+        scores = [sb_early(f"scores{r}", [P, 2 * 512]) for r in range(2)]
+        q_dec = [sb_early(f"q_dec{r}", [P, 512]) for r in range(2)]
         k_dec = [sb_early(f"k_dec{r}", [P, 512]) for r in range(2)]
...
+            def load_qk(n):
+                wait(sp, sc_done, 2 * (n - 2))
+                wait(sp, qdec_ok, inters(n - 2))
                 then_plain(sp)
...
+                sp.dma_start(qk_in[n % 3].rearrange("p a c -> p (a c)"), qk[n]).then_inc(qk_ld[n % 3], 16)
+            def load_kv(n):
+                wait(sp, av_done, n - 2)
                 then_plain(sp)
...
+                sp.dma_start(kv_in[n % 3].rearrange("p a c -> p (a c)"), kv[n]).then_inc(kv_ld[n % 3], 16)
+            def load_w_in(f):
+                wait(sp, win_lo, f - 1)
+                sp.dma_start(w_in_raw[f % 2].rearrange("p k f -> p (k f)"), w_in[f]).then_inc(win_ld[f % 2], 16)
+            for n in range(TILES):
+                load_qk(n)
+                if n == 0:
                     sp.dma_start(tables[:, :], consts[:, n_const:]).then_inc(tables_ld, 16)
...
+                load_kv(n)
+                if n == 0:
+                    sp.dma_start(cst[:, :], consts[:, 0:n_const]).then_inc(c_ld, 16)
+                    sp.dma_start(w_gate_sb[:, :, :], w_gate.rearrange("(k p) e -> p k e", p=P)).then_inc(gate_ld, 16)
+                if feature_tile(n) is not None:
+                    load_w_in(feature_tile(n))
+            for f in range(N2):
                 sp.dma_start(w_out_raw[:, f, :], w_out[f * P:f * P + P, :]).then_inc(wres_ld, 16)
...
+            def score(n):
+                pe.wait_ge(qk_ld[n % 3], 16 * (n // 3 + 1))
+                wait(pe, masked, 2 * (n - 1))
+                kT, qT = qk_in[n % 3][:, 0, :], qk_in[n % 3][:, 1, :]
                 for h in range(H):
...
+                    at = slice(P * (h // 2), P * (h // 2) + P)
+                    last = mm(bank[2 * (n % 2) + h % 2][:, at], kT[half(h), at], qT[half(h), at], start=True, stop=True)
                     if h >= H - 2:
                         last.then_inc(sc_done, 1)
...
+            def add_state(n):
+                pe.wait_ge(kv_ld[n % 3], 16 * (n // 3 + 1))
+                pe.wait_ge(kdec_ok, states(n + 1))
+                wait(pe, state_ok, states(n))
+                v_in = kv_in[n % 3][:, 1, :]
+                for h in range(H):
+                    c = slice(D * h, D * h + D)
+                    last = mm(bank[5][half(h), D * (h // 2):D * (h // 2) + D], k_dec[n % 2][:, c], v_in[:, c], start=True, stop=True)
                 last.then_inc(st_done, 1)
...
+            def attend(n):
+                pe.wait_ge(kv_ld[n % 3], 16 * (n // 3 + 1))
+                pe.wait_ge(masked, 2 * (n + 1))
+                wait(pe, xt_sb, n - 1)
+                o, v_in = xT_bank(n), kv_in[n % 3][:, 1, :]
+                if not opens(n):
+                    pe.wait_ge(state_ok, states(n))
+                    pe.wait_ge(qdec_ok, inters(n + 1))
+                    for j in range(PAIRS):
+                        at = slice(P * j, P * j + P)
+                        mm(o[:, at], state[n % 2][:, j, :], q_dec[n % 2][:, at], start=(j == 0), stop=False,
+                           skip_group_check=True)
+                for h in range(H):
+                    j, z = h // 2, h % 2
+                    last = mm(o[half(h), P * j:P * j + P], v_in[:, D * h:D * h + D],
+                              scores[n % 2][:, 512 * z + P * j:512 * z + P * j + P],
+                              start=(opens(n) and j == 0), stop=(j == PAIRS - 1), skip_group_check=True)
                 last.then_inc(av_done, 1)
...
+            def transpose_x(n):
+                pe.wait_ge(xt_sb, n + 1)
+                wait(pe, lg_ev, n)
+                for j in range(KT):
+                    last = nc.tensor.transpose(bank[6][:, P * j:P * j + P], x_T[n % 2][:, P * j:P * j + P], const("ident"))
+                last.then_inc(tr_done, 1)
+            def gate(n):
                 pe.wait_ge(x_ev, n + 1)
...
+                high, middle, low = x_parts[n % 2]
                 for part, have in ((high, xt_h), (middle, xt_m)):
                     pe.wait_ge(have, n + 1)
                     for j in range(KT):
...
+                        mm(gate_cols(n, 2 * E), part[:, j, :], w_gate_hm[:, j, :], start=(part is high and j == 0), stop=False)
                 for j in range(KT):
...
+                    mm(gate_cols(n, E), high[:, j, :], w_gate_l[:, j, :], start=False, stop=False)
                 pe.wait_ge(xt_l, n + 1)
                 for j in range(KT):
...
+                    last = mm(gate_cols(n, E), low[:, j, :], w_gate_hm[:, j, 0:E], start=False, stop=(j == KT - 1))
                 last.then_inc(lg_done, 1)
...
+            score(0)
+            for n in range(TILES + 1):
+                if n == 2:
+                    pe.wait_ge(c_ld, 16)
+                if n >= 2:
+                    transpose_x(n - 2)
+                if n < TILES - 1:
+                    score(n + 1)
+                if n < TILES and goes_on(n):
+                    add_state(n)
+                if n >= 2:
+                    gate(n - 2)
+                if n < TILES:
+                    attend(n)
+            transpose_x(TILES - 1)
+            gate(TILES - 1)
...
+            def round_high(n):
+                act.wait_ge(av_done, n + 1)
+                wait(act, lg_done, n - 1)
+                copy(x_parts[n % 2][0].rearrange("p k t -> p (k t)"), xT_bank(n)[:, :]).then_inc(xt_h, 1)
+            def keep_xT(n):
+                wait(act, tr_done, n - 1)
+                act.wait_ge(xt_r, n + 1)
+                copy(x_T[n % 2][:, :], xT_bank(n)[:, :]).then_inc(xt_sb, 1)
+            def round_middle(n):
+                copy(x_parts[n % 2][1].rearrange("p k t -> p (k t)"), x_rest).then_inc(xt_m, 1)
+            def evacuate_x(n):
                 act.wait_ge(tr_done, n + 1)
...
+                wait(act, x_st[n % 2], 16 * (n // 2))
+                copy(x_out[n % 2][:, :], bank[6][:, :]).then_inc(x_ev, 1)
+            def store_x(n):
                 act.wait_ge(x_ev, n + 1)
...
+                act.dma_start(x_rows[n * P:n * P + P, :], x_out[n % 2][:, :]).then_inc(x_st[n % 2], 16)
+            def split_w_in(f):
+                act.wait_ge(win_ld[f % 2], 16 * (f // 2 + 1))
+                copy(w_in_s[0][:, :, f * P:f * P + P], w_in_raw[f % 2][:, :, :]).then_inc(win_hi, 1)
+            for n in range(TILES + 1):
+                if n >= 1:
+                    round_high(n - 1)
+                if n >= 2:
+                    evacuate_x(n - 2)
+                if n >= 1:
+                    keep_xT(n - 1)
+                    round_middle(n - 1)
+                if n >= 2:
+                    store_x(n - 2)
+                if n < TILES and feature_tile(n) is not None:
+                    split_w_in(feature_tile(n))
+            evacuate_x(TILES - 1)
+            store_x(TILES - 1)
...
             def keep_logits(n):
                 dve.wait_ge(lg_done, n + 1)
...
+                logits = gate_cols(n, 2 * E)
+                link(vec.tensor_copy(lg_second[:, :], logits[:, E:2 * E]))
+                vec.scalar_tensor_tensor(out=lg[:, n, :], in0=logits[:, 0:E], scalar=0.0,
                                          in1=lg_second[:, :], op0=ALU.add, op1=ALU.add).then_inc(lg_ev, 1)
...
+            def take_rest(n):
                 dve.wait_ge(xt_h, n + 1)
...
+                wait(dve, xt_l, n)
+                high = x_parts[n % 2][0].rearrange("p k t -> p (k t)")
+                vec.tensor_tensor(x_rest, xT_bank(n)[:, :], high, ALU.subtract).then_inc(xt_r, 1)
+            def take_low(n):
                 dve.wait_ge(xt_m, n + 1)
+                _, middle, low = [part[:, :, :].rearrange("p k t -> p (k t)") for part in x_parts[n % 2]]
........
## WHAT THE TASK ASKS:
Reproduce word for word the material above, beginning with the line that contains "logits = gate_cols(n, 2 * E)" and ending with the line that contains "dve.wait_ge(xt_h, n + 1)".

## RESULT OF THIS TASK:
+                logits = gate_cols(n, 2 * E)
+                link(vec.tensor_copy(lg_second[:, :], logits[:, E:2 * E]))
+                vec.scalar_tensor_tensor(out=lg[:, n, :], in0=logits[:, 0:E], scalar=0.0,
                                          in1=lg_second[:, :], op0=ALU.add, op1=ALU.add).then_inc(lg_ev, 1)
...
+            def take_rest(n):
                 dve.wait_ge(xt_h, n + 1)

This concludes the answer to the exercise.